The answer must consist of every line in the records that contains the word "start".

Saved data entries
******

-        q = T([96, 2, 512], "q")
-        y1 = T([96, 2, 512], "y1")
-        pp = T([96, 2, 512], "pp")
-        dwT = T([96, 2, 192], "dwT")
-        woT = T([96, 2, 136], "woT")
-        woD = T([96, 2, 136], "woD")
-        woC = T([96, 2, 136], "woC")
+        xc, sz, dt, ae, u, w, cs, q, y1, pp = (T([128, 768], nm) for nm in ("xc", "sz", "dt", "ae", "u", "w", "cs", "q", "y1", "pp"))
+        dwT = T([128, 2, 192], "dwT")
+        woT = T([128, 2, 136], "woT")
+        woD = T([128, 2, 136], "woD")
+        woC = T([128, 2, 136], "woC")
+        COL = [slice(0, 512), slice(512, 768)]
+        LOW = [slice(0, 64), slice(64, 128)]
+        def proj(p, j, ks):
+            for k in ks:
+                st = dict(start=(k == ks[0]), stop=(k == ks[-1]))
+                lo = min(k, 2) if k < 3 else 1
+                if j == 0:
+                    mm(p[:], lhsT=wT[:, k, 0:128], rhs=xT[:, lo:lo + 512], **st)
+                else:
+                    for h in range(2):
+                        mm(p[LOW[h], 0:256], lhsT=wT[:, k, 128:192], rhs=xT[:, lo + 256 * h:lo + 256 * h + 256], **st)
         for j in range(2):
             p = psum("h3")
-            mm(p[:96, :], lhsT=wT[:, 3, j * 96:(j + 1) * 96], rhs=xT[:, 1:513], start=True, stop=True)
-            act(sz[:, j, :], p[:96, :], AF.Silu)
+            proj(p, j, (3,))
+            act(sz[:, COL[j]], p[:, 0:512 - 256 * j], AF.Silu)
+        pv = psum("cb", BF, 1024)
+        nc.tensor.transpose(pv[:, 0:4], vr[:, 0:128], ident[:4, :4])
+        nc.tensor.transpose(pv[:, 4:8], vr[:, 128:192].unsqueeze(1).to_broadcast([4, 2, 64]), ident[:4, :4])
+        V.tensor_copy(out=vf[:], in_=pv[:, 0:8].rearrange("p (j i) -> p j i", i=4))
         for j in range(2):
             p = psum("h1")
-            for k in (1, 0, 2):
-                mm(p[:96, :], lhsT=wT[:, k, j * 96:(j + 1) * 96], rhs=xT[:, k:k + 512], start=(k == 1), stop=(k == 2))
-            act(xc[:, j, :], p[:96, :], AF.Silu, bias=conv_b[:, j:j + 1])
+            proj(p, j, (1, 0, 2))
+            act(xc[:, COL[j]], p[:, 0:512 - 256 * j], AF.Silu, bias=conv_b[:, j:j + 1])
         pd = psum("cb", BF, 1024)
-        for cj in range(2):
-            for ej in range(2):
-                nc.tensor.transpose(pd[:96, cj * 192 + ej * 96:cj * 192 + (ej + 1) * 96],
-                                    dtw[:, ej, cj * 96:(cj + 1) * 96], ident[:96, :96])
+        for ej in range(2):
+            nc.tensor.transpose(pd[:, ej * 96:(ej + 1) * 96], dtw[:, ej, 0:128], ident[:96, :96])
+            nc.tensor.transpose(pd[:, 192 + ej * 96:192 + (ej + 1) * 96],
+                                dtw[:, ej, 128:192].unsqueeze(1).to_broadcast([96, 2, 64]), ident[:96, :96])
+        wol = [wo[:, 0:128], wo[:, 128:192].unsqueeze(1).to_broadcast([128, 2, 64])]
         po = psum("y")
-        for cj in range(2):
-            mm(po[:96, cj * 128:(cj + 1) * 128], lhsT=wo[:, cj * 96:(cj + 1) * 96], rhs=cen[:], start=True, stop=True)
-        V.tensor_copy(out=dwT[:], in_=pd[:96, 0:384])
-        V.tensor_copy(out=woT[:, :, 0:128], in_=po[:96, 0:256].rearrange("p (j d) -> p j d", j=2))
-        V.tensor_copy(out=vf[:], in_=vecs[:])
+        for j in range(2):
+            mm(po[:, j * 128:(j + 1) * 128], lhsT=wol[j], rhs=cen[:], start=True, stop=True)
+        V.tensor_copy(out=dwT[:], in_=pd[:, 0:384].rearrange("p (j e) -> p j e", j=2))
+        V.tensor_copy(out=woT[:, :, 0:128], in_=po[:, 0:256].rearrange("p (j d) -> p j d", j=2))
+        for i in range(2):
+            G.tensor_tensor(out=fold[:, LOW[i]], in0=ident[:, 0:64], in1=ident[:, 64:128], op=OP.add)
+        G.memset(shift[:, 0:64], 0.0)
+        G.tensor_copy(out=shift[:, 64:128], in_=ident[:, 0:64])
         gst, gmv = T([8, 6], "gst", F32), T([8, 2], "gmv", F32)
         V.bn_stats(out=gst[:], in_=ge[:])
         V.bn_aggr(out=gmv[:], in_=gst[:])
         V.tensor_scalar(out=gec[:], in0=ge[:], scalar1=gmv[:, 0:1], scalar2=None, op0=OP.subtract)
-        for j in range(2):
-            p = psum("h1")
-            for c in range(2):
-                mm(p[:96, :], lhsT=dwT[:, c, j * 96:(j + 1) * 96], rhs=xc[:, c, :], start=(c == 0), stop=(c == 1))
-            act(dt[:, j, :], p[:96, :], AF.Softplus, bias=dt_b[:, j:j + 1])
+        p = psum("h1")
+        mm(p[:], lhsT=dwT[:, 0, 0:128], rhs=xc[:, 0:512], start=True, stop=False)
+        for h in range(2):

******

Written answer:
+                st = dict(start=(k == ks[0]), stop=(k == ks[-1]))
-            mm(p[:96, :], lhsT=wT[:, 3, j * 96:(j + 1) * 96], rhs=xT[:, 1:513], start=True, stop=True)
-                mm(p[:96, :], lhsT=wT[:, k, j * 96:(j + 1) * 96], rhs=xT[:, k:k + 512], start=(k == 1), stop=(k == 2))
-            mm(po[:96, cj * 128:(cj + 1) * 128], lhsT=wo[:, cj * 96:(cj + 1) * 96], rhs=cen[:], start=True, stop=True)
+            mm(po[:, j * 128:(j + 1) * 128], lhsT=wol[j], rhs=cen[:], start=True, stop=True)
-                mm(p[:96, :], lhsT=dwT[:, c, j * 96:(j + 1) * 96], rhs=xc[:, c, :], start=(c == 0), stop=(c == 1))
+        mm(p[:], lhsT=dwT[:, 0, 0:128], rhs=xc[:, 0:512], start=True, stop=False)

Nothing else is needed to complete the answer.